Well, that weight won’t do you any good if it isn’t functional muscle. focus on your training and a good healthy diet first as RebornTN advocated with the chicken statement. THEN, when you got that under control, start looking into supplements.
But plan out the essentials first.[/quote]
Im 15. All you need to know is-
eat, eat, eat, lift, eat, eat, sleep/repeat
Check out my thread on “advice on my routine”.
I’ve got a DECENT diet on there, and hopefully we can get some input from the more experienced lifters.
But yea, chicken/turkey/steak. Dead animals = good.
[quote]RebornTN wrote:
Billy Whizz wrote:
GDupFRMthaFEETup wrote:
i was thinking of maybe taking a weight gainer or whey protein…? my goal is to weigh around 150-160.

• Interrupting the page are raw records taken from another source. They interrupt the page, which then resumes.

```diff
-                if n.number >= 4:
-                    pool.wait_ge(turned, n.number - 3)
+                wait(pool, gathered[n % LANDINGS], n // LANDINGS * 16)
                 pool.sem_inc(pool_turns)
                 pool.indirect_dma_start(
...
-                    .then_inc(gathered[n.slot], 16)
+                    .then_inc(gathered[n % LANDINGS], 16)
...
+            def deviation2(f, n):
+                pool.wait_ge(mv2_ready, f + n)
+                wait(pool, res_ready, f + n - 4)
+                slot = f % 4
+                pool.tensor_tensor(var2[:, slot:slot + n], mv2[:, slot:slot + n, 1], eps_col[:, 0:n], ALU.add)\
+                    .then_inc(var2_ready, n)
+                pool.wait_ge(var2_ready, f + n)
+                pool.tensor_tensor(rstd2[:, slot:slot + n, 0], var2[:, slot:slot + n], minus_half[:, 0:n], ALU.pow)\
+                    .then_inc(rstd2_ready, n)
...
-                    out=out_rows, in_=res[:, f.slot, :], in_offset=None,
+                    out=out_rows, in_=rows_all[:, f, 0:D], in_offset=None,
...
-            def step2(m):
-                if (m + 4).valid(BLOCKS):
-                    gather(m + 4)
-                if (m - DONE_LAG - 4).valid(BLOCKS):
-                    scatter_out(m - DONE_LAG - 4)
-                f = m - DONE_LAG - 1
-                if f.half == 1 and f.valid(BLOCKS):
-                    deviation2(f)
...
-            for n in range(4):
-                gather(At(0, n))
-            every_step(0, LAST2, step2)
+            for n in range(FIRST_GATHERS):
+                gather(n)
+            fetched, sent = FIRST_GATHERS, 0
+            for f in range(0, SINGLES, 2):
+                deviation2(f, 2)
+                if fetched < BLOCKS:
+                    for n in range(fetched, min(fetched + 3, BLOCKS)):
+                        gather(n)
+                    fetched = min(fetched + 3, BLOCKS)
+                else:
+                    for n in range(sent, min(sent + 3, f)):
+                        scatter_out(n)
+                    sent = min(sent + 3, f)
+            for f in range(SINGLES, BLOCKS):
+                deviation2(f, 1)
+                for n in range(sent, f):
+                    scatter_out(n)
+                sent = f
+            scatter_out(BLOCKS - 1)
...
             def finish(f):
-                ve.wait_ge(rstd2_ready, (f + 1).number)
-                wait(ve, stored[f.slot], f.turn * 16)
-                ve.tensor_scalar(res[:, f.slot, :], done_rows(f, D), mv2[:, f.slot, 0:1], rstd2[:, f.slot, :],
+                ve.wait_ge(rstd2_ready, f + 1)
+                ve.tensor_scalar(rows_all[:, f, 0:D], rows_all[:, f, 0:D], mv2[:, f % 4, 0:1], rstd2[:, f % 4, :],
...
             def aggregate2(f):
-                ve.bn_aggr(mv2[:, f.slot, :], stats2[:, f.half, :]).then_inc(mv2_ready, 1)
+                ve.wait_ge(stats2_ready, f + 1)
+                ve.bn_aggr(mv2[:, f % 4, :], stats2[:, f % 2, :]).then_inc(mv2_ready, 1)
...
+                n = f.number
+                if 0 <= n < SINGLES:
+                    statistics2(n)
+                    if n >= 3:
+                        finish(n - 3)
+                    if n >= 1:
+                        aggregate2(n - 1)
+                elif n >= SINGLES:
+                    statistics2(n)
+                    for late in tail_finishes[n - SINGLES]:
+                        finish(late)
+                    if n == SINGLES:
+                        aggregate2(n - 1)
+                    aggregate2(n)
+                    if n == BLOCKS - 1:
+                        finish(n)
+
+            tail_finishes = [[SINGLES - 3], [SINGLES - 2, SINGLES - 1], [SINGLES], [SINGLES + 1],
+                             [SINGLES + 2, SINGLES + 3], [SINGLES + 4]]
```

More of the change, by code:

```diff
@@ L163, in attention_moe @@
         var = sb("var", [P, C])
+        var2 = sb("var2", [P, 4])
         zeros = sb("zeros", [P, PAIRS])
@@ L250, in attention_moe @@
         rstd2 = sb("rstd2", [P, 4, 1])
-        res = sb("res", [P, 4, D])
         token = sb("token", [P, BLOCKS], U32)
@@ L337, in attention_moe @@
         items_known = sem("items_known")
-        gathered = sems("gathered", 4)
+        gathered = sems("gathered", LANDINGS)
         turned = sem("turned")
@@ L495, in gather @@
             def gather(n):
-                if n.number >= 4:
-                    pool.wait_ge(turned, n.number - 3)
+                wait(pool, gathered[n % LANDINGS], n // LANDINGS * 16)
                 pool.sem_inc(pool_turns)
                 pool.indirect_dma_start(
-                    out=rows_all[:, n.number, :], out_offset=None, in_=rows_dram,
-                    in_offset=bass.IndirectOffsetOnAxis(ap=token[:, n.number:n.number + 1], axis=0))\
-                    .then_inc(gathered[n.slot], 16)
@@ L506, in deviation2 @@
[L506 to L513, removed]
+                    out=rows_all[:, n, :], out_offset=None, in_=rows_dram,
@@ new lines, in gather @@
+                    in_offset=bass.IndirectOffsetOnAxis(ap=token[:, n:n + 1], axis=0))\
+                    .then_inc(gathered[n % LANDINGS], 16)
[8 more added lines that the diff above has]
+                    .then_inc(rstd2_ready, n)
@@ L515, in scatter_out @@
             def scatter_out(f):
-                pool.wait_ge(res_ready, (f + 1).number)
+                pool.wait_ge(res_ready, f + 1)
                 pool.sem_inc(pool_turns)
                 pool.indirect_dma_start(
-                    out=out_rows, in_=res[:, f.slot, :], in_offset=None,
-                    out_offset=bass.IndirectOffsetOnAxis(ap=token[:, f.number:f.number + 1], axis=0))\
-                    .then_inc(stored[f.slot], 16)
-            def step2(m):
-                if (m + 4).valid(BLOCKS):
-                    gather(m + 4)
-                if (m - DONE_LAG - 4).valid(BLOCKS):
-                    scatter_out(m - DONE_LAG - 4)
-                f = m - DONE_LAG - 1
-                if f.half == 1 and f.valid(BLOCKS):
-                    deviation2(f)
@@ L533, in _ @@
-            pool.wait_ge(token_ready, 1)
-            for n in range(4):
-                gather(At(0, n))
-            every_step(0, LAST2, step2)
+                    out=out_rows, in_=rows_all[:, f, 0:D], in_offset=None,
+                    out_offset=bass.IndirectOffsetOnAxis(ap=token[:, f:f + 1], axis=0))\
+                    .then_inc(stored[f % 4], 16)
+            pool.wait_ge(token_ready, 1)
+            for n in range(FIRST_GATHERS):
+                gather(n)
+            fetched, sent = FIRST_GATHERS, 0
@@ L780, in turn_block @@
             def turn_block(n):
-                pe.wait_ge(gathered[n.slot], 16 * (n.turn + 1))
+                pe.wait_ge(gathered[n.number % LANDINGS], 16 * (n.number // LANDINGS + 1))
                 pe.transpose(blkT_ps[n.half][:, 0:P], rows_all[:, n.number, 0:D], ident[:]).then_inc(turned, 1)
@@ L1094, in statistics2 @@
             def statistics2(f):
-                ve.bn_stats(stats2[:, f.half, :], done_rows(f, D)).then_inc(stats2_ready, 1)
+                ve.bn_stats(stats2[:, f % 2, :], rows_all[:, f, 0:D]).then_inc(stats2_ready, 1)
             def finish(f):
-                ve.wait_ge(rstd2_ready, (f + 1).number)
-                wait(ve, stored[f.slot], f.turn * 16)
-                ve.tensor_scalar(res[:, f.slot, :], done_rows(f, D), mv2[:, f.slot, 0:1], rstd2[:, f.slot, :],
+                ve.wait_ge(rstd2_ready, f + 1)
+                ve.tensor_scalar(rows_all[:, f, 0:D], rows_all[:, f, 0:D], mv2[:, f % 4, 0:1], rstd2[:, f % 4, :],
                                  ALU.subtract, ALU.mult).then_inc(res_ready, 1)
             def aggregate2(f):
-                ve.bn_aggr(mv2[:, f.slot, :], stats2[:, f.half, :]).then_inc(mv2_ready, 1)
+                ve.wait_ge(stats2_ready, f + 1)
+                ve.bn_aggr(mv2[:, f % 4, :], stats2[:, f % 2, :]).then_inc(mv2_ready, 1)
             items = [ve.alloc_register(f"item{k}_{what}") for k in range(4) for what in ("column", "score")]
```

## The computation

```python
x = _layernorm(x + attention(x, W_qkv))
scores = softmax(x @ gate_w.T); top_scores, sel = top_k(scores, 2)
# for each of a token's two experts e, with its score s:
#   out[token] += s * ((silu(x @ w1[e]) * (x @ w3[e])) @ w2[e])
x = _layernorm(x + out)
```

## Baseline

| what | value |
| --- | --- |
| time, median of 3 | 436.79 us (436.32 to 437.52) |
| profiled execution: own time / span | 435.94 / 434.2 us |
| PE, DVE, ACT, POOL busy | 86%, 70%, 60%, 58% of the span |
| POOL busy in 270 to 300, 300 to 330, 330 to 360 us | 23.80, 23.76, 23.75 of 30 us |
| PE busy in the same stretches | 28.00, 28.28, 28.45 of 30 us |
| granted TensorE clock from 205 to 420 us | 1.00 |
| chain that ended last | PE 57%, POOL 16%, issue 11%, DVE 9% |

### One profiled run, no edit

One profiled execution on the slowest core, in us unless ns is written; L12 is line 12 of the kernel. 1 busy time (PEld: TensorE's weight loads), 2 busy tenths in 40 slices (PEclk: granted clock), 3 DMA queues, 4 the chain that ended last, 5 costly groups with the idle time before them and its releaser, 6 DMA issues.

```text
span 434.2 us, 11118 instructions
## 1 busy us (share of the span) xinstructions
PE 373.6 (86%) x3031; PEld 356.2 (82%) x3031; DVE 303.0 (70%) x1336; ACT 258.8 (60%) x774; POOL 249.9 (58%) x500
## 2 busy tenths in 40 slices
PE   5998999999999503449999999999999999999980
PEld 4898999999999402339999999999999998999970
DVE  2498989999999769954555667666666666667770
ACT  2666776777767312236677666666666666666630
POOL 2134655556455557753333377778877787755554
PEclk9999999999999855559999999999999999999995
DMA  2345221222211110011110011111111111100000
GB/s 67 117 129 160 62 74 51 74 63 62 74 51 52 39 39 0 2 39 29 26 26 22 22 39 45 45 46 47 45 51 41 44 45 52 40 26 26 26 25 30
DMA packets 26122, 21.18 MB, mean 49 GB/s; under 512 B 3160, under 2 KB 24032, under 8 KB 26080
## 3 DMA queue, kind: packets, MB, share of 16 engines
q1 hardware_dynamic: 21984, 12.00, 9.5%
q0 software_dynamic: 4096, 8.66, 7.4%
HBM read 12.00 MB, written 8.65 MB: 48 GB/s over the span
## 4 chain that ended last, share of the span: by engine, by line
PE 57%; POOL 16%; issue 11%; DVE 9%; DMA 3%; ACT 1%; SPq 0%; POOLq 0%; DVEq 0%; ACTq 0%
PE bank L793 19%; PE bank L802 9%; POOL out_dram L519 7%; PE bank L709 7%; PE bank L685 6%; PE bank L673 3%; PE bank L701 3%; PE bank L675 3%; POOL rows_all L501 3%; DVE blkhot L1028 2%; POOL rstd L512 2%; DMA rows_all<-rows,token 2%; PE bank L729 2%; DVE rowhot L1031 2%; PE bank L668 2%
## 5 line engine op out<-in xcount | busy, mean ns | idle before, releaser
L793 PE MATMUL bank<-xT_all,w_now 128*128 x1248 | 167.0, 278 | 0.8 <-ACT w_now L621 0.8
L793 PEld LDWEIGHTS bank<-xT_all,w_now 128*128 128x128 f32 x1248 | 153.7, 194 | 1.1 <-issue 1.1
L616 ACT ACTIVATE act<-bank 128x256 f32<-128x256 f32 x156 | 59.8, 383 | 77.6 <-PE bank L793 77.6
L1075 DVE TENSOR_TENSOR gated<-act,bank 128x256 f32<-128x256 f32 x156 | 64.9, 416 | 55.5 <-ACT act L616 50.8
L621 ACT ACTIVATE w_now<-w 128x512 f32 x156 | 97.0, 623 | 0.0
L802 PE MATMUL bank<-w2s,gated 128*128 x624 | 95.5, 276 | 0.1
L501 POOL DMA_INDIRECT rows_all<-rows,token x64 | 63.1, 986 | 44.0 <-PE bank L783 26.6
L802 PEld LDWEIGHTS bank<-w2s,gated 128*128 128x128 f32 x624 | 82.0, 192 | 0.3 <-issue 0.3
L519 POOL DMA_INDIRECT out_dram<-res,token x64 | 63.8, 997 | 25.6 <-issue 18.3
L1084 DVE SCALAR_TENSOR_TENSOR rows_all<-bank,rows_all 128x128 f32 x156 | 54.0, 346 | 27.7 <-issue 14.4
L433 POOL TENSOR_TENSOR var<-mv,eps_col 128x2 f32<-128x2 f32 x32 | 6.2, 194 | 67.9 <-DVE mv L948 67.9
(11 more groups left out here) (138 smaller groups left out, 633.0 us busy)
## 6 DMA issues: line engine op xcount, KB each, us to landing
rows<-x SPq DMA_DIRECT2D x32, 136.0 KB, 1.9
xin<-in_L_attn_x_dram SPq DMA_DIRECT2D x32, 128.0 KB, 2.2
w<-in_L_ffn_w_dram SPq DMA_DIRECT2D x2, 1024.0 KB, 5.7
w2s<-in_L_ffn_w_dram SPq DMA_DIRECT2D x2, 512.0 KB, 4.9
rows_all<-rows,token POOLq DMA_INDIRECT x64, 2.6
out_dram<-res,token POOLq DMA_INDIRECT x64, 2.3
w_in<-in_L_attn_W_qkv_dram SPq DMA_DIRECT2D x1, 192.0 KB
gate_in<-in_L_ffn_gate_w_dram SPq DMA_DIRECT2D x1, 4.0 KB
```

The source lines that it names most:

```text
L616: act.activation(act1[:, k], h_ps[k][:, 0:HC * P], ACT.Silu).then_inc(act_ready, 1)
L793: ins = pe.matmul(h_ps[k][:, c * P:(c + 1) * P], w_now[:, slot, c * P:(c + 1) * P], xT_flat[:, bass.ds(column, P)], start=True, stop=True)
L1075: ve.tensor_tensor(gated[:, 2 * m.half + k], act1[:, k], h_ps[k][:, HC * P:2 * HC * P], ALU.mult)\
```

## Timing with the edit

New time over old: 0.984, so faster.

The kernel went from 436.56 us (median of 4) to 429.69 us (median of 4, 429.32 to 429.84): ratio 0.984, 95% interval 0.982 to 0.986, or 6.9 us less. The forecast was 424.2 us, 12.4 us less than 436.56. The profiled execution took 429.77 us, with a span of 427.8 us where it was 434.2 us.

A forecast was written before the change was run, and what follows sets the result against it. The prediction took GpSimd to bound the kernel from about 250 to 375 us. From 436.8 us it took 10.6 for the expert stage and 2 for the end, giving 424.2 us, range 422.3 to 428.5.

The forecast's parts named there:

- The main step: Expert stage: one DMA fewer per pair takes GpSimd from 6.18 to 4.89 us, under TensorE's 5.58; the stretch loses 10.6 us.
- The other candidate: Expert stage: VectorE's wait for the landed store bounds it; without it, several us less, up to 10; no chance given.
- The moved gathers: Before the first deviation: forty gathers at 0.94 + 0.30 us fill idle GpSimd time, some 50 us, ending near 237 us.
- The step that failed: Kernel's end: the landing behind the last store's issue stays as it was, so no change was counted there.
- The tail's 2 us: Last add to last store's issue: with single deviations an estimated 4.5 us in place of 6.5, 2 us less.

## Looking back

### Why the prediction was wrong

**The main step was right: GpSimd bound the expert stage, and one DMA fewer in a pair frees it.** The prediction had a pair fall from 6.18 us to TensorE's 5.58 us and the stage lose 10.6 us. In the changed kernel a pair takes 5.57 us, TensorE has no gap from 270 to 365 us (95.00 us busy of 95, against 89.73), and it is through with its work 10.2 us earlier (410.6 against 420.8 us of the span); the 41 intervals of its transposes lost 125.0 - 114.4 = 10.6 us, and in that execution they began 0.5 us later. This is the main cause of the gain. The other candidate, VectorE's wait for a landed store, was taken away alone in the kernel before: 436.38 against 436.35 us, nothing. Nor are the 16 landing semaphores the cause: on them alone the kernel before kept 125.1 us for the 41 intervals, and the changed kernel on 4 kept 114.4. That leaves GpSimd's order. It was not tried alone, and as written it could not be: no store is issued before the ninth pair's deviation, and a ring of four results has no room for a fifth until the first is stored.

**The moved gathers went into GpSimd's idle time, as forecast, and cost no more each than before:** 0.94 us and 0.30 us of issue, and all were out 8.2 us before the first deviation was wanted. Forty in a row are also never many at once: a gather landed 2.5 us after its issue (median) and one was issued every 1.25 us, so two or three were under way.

Well, that weight won’t do you any good if it isn’t functional muscle. focus on your training and a good healthy diet first as RebornTN advocated with the chicken statement. THEN, when you got that under control, start looking into supplements.
But plan out the essentials first.
Im 15. All you need to know is-
eat, eat, eat, lift, eat, eat, sleep/repeat
Check out my thread on “advice on my routine”.
I’ve got a DECENT diet on there, and hopefully we can get some input from the more experienced lifters.
But yea, chicken/turkey/steak. Dead animals = good.[/quote]
As with anything though, you need a balance, too much tuna and you can get mercury poisoning. Too much beef and you get mineral deposits in your joint (yes its possible, I met an ex-bodybuilder who had this happen to him). BUT if you balance everything out, eat tuna monday, eggs tuesday, chicken wednesday, steak thursday, (just an example) then your body will thank you for the variation and will progress faster.